• _PROBLEM DESCRIPTION_
All of the data is to be copied word for word.

SUPPLIED DATA START

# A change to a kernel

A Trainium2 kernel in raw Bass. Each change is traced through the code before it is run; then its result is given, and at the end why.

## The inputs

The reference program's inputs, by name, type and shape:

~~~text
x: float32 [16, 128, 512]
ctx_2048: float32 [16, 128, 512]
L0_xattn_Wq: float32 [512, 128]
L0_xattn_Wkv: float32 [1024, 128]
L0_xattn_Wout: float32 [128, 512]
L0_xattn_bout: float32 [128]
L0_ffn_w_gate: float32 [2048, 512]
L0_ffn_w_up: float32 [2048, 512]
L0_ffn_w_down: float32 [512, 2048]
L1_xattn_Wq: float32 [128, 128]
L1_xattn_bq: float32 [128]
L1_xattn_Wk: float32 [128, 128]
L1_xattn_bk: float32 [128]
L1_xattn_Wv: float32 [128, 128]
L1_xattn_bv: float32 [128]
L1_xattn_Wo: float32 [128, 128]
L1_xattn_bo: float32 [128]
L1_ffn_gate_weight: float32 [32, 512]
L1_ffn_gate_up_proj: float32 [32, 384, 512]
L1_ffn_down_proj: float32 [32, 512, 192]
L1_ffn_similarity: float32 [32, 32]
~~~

SUPPLIED DATA END

• _SOLUTION TO THIS TASK_
# A change to a kernel

A Trainium2 kernel in raw Bass. Each change is traced through the code before it is run; then its result is given, and at the end why.

## The inputs

The reference program's inputs, by name, type and shape:

~~~text
x: float32 [16, 128, 512]
ctx_2048: float32 [16, 128, 512]
L0_xattn_Wq: float32 [512, 128]
L0_xattn_Wkv: float32 [1024, 128]
L0_xattn_Wout: float32 [128, 512]
L0_xattn_bout: float32 [128]
L0_ffn_w_gate: float32 [2048, 512]
L0_ffn_w_up: float32 [2048, 512]
L0_ffn_w_down: float32 [512, 2048]
L1_xattn_Wq: float32 [128, 128]
L1_xattn_bq: float32 [128]
L1_xattn_Wk: float32 [128, 128]
L1_xattn_bk: float32 [128]
L1_xattn_Wv: float32 [128, 128]
L1_xattn_bv: float32 [128]
L1_xattn_Wo: float32 [128, 128]
L1_xattn_bo: float32 [128]
L1_ffn_gate_weight: float32 [32, 512]
L1_ffn_gate_up_proj: float32 [32, 384, 512]
L1_ffn_down_proj: float32 [32, 512, 192]
L1_ffn_similarity: float32 [32, 32]
~~~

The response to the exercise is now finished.